Adaptive Mixed-Attribute Data Clustering Method Based on Density Peaks

Algorithm 2

AMDPC_clustering.
   Input: DS (the mixed-attribute dataset)
   Output: CL (cluster label vector)
(1)//Step 1. Load the dataset DS and separate it into numerical subset Dr, categorical subset Dc and the ture label subset.
(2)[Dr,Dc,truelabel] = loadseparate(DS);
(3)//Step 2. Calculate the distance and construct the distance matrix of the mixed-attribute dataset DS according to equation (8).
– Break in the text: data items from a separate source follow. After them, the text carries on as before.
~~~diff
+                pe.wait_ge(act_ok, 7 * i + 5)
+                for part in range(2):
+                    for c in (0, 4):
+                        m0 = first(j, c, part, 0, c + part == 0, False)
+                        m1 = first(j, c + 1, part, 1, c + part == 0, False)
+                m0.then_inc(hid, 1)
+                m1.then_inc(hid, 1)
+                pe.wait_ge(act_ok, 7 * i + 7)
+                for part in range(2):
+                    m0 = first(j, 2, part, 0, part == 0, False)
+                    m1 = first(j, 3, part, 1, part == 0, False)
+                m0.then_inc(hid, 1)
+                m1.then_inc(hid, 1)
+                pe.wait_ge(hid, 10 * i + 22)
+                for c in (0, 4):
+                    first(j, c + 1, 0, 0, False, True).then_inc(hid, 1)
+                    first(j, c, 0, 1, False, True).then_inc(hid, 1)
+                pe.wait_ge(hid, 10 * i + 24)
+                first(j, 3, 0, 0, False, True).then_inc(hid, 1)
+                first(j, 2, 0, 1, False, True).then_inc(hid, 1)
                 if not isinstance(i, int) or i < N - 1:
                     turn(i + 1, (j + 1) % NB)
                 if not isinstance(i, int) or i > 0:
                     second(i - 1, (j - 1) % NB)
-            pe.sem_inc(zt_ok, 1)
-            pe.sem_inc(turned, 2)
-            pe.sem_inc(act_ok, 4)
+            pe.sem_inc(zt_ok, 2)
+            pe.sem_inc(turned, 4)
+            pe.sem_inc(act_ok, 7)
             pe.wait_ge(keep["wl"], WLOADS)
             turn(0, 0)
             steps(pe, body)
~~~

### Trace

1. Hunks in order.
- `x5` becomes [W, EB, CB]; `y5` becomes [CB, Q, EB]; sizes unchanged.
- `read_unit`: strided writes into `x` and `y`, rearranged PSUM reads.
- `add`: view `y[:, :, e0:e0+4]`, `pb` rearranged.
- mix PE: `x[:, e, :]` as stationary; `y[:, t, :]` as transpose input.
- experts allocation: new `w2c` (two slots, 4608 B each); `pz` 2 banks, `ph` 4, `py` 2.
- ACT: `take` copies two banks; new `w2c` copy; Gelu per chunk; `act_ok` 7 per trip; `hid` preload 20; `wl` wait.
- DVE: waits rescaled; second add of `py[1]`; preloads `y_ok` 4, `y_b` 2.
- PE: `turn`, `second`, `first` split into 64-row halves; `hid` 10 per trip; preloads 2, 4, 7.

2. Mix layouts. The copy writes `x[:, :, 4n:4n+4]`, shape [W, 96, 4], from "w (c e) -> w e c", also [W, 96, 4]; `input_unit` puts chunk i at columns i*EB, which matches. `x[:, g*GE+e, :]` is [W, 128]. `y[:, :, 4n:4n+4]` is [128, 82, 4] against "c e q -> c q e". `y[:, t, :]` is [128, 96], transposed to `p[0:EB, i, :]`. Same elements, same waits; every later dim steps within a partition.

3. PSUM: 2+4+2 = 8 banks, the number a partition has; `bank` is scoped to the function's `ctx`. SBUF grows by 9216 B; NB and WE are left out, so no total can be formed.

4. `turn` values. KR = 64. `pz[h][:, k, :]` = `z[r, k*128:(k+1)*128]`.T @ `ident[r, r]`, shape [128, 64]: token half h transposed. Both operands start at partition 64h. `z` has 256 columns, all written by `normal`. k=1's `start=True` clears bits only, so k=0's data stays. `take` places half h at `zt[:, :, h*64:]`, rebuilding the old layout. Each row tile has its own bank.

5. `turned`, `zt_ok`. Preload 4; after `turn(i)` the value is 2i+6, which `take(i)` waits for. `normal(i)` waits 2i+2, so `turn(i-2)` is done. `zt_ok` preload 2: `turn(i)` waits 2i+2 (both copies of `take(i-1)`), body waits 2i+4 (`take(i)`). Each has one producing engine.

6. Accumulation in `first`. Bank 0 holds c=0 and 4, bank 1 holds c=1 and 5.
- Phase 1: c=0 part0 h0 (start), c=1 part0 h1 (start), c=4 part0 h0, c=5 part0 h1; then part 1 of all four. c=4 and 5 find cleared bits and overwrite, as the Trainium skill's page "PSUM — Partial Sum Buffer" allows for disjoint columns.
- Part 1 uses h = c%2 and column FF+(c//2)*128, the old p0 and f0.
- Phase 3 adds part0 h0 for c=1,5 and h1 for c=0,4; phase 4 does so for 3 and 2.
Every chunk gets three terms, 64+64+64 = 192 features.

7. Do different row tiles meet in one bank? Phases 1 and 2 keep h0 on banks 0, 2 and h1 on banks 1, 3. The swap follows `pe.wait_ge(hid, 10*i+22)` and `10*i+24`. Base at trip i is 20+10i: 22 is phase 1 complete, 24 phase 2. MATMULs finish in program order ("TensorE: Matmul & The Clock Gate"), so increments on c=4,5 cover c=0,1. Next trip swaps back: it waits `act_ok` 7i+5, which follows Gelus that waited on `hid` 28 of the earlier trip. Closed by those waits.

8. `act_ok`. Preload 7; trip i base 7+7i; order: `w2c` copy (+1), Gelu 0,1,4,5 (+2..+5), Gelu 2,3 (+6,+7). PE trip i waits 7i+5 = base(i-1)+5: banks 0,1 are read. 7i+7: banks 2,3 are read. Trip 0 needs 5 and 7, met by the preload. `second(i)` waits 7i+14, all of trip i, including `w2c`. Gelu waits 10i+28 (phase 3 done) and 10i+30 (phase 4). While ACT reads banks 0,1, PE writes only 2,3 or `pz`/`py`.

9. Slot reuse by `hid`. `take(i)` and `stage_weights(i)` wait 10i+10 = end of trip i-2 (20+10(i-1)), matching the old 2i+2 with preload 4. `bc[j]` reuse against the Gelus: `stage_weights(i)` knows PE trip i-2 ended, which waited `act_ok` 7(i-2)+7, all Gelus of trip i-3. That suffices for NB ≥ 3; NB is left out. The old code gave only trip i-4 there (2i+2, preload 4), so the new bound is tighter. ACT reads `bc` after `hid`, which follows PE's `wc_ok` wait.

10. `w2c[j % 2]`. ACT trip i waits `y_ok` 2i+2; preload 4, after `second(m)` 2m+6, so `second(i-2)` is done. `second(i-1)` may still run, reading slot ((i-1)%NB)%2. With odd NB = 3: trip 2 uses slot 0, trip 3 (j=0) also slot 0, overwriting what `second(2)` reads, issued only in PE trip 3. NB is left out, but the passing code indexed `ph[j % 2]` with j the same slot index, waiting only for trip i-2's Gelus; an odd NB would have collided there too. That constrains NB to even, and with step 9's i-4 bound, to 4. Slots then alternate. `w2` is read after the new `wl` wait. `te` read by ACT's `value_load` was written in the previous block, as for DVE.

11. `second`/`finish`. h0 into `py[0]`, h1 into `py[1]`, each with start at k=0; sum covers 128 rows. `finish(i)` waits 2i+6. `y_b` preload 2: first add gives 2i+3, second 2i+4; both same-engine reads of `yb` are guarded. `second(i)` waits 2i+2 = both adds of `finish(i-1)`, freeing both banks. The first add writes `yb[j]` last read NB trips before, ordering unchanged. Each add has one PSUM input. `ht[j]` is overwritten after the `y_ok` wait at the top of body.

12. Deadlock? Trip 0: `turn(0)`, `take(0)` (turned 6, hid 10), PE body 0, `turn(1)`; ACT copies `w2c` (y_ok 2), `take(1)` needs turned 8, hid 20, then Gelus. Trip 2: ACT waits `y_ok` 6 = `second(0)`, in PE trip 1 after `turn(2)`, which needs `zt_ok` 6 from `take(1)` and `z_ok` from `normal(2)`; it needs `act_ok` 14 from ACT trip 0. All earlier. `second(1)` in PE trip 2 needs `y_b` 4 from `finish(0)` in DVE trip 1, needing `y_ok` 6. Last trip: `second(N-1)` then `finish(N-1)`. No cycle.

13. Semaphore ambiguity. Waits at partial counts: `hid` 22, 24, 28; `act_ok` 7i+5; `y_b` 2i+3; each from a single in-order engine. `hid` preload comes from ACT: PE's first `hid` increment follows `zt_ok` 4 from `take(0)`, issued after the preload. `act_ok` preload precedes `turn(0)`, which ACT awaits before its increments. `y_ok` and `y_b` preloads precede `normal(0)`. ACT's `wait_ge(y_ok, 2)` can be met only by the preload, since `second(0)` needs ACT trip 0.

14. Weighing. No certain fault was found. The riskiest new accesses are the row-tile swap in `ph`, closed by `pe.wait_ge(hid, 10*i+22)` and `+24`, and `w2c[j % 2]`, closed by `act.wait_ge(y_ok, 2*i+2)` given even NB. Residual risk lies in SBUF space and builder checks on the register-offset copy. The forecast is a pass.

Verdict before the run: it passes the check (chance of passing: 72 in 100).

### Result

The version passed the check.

distmatrix = distamdpc(Dr,Dc);
(4)//Step 3. Calculate the local KNN density ρi of each data point according to equation (4) and calculate the relative distance δi according to equation (2).
(5)rho = kNNrho(distmatrix);
(6)delta = calcdelta(distmatrix);
(7)//Step 4. Run Algorithm 1 to obtain the cluster center points and set each point a different label.
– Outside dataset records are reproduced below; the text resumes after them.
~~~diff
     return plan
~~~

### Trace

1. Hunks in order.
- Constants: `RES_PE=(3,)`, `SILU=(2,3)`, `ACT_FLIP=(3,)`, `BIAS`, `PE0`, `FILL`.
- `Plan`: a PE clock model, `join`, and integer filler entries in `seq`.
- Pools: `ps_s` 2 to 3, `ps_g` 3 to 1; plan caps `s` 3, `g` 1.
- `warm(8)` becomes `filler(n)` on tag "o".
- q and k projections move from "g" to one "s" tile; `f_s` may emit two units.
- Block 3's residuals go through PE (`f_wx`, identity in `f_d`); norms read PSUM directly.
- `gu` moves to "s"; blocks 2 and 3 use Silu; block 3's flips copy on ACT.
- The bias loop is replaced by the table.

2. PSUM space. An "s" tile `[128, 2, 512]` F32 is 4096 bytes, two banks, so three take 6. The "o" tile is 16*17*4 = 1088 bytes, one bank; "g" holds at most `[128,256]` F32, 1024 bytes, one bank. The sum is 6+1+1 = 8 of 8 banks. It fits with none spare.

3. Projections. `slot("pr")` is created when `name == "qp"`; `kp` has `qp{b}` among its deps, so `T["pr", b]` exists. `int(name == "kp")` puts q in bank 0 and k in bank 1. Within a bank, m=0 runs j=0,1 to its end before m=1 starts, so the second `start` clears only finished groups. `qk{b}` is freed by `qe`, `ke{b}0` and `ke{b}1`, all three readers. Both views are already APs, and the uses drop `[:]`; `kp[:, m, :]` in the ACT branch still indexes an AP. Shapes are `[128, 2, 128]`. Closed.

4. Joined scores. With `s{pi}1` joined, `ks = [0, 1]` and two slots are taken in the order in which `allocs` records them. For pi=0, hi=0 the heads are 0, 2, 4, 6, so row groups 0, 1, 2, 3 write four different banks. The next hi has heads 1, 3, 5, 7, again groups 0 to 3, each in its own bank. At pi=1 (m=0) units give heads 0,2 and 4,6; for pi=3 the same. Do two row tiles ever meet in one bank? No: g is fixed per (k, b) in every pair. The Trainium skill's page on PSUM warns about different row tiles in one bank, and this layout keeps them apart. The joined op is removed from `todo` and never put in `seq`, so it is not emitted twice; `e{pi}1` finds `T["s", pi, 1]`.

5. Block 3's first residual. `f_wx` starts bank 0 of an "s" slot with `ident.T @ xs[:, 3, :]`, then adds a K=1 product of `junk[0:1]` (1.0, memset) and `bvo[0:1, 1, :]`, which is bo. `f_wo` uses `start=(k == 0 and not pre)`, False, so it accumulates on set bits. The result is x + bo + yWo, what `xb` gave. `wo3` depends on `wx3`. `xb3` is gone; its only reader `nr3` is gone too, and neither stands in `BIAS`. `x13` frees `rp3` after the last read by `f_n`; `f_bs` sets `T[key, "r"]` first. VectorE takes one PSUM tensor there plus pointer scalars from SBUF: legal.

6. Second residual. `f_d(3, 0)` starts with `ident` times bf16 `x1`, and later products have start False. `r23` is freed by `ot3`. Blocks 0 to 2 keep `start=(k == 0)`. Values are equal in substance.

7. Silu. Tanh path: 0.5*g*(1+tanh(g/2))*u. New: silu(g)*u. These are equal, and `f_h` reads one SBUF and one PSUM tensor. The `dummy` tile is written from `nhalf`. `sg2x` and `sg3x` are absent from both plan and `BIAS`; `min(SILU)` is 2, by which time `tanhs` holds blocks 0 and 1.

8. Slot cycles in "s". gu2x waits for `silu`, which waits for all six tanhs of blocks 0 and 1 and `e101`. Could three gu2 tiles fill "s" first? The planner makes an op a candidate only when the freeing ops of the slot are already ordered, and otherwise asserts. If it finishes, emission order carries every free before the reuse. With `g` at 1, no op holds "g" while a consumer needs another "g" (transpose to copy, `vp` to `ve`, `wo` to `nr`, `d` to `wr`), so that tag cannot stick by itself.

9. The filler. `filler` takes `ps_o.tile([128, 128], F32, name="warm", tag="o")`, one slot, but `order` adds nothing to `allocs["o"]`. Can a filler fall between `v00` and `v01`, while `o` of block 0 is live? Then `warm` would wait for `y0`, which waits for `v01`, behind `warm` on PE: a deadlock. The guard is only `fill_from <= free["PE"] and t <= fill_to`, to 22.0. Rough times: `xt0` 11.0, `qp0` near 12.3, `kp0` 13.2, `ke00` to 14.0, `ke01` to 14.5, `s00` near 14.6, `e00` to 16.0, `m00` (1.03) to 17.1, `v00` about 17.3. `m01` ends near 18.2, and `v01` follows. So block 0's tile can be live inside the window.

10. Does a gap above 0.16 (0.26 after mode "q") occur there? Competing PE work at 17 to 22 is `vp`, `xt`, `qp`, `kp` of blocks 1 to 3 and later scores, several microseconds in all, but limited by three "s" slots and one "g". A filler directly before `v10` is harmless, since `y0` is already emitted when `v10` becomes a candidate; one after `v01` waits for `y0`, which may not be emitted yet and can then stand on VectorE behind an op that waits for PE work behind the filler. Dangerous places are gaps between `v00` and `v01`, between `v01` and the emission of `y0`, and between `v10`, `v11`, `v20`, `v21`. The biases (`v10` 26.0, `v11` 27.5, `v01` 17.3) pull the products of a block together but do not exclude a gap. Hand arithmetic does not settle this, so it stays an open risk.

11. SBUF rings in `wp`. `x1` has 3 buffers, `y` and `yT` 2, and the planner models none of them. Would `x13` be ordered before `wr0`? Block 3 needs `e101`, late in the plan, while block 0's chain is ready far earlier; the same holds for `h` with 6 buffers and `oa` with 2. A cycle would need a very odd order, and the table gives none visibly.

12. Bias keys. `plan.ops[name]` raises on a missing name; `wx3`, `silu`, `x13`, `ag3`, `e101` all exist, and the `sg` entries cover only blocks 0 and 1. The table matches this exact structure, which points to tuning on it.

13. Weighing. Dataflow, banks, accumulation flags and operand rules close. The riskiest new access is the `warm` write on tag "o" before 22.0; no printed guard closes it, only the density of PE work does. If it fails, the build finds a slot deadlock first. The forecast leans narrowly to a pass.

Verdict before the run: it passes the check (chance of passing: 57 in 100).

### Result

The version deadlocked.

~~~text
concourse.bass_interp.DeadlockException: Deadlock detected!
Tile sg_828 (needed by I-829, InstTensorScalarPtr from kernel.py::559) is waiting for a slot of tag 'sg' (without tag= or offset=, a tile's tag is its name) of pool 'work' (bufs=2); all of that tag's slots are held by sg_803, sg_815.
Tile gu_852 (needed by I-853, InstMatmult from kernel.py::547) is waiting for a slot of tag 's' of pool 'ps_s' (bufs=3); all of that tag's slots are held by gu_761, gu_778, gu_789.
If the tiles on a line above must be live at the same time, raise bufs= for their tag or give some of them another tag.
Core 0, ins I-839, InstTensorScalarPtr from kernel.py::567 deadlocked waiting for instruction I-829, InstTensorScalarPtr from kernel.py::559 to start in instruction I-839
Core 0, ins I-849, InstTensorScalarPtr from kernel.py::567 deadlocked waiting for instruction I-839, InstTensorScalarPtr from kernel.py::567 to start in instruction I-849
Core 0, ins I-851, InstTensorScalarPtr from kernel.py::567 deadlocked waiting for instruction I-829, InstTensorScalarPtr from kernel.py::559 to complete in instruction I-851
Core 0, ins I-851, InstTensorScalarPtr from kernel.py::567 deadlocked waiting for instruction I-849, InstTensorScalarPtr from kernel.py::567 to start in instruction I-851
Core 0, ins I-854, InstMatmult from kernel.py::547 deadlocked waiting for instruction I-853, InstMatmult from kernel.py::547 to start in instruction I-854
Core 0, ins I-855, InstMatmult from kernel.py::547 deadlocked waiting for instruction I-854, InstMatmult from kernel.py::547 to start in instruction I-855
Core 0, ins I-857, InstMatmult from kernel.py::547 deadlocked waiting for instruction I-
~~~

(8)Sc = findClusterCenter(rho,delta);
(9)//Step 5. Assign the class label for center and non-center points using original DPC method according to the Sc.
(10)//Step 5.1. Initialize the class label vector CL.
(11)NCLUST = 0;
(12)for i = 1 to number of datapoints
(13)  CL(i) = −1;
(14)End
(15)//Step 5.2. Assign the class label for center points
(16)for j = 1 to sizeof(Sc)
(17)  NCLUST = NCLUST + 1;
(18)  CL(Sc(j)) = NCLUST;
(19)End
(20)//Step 5.3. Assign the class label for non-center points
(21)for k = 1 to number of datapoints
(22)  if (CL(ordrho(k)) = = −1)
(23)    CL(ordrho(k)) = CL(nneigh(ordrho(k))); //assign the non-center data points to the cluster with the nearest local density that is higher than its own.
(24)end